我觉得自己便是戴了很久的面具,早就已经不能将它摘下来,我在开心的和他们一起聊天,夸奖他们,但也许自己心里有时却并不认同自己所说的,这是我学习的功课,社交。可当自己一个人时,我就开始幻想能够去到一个小山顶,有一个毛坯房,自己生活在那里,每天的事情就是看自己喜欢的书,做家活,什么与人相处,应该说什么话,通通都不用考虑,像《月亮与六便士》中的思特里克兰德一般,他沉迷于他的画作,我沉迷于我的世界中。
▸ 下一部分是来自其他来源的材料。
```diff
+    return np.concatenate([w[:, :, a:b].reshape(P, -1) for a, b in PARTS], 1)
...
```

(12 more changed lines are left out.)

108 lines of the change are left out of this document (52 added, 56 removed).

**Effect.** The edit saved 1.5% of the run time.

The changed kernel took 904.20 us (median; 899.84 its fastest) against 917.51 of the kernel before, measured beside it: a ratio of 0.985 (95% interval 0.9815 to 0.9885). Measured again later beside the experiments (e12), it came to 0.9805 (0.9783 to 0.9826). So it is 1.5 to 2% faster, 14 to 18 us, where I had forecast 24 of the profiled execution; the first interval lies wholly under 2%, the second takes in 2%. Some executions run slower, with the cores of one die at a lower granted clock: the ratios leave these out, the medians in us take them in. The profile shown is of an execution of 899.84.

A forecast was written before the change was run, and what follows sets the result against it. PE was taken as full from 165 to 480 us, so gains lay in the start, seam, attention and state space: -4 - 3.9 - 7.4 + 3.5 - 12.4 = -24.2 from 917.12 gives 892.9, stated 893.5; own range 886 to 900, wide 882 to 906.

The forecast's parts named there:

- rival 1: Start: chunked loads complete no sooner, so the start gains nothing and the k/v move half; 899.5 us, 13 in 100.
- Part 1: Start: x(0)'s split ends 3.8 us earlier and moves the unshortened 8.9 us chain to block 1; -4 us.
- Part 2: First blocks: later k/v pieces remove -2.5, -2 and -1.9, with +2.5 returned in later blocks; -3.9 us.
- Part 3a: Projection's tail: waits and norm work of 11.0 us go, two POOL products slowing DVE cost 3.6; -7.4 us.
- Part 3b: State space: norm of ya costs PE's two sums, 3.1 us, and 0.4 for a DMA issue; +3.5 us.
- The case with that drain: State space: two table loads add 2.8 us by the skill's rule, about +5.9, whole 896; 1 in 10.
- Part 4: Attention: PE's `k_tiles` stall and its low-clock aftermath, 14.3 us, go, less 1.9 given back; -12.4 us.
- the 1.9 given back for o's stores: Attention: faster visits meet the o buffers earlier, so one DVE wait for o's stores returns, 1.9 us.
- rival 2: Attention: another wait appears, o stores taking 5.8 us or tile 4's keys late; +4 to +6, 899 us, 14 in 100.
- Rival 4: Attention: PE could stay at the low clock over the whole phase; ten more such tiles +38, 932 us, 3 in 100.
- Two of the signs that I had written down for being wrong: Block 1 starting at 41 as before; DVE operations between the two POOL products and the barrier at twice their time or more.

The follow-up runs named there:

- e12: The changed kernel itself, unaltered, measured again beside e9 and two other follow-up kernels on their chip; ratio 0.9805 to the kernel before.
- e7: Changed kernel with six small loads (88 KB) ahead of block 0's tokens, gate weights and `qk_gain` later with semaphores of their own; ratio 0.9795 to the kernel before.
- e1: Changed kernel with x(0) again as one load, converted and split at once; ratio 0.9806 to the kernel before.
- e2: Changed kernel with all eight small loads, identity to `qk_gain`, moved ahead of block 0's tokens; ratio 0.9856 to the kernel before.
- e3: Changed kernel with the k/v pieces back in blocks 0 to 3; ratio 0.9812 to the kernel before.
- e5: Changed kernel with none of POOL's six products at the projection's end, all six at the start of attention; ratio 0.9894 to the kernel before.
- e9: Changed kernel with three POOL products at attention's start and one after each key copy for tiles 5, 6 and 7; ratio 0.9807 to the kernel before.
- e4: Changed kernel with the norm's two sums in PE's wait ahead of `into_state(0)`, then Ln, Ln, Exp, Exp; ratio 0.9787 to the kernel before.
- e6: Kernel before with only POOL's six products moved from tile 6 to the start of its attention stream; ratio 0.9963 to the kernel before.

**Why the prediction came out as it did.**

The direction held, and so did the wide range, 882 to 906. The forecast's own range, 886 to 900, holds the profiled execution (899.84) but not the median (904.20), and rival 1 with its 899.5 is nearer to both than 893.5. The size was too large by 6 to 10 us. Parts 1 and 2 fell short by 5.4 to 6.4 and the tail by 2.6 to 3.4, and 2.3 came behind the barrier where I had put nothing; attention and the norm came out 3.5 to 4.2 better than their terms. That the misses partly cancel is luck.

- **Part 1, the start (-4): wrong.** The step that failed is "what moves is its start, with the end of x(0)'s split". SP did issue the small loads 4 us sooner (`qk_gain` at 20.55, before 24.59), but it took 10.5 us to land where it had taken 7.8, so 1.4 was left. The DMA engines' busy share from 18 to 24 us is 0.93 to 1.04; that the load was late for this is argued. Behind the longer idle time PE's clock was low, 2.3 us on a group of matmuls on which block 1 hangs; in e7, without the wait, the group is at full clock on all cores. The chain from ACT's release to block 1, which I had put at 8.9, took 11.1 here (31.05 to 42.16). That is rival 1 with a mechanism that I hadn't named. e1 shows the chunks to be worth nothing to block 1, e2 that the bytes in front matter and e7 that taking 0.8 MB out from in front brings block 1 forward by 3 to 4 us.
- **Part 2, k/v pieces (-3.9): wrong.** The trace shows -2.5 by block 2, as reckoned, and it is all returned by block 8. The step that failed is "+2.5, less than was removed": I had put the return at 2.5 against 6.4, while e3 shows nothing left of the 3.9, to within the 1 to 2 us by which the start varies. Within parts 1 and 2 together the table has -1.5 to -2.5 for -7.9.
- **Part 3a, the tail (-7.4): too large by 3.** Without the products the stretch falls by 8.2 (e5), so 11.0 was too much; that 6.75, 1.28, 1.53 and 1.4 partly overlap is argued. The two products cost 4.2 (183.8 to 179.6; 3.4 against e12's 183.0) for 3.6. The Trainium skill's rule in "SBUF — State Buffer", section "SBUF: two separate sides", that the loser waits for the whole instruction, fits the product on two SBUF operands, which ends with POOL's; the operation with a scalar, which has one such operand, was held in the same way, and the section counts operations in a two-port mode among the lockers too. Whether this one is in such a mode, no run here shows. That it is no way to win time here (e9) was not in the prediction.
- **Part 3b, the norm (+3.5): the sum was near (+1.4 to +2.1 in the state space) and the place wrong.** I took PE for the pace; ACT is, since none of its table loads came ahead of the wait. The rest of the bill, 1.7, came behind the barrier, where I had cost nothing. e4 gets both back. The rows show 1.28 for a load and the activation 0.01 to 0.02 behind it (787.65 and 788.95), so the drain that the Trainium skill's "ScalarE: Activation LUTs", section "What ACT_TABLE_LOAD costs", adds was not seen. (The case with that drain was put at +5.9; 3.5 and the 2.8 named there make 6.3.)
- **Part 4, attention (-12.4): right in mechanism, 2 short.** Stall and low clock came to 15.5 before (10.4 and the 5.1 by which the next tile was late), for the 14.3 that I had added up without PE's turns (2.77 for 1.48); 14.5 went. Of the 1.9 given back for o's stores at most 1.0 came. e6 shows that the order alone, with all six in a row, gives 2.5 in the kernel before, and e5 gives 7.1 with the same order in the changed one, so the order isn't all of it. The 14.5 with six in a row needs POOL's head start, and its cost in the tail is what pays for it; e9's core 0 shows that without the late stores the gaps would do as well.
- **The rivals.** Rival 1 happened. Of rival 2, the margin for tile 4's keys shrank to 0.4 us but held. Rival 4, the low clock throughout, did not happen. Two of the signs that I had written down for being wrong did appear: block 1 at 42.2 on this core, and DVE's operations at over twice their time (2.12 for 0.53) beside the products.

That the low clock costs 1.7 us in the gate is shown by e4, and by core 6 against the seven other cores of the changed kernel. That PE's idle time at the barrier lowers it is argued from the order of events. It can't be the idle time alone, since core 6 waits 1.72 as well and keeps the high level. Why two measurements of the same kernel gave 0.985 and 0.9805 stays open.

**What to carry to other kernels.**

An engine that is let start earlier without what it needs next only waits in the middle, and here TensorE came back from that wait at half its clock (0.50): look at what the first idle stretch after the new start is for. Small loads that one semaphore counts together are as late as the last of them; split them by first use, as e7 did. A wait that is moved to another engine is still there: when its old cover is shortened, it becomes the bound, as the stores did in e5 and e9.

在自己世界中,我想问问药家鑫,后悔吗?还想问是不是觉得这个世界对于他太过于不堪了?我想问问仓央嘉措,那时候在青海发生了什么?“末生娘”是什么意思?我们又是不是对他有所误解呢?
我还想过,如果不能去到自己的小房子中,那像王二那般生活也是不错的,不像现在的自己这般畏畏缩缩,对于他人误解不是去弥合它,相反,而是去扩大它。王二他其实不在乎什么,说他一直为证明费马定理而生活,我一直认为这是他为自己的“不务正业”找借口,但是我没得找,多么可悲呀,因为我已被困在其中,早就不能从其中跳脱出来,我害怕去做出改变,害怕如果像王二那样自己遭受别人误解,诋毁时不能安然接受只有独自伤心,我没有王二那般强壮的心理。 深山中的住宅也只能是自己对于老年生活的幻想也只有在老年时才敢去实施吧。
雨停了,房间内响起一阵铃声,“living my life and doing my thing”接起电话,原来是朋友邀请我出去,挂掉电话,起身…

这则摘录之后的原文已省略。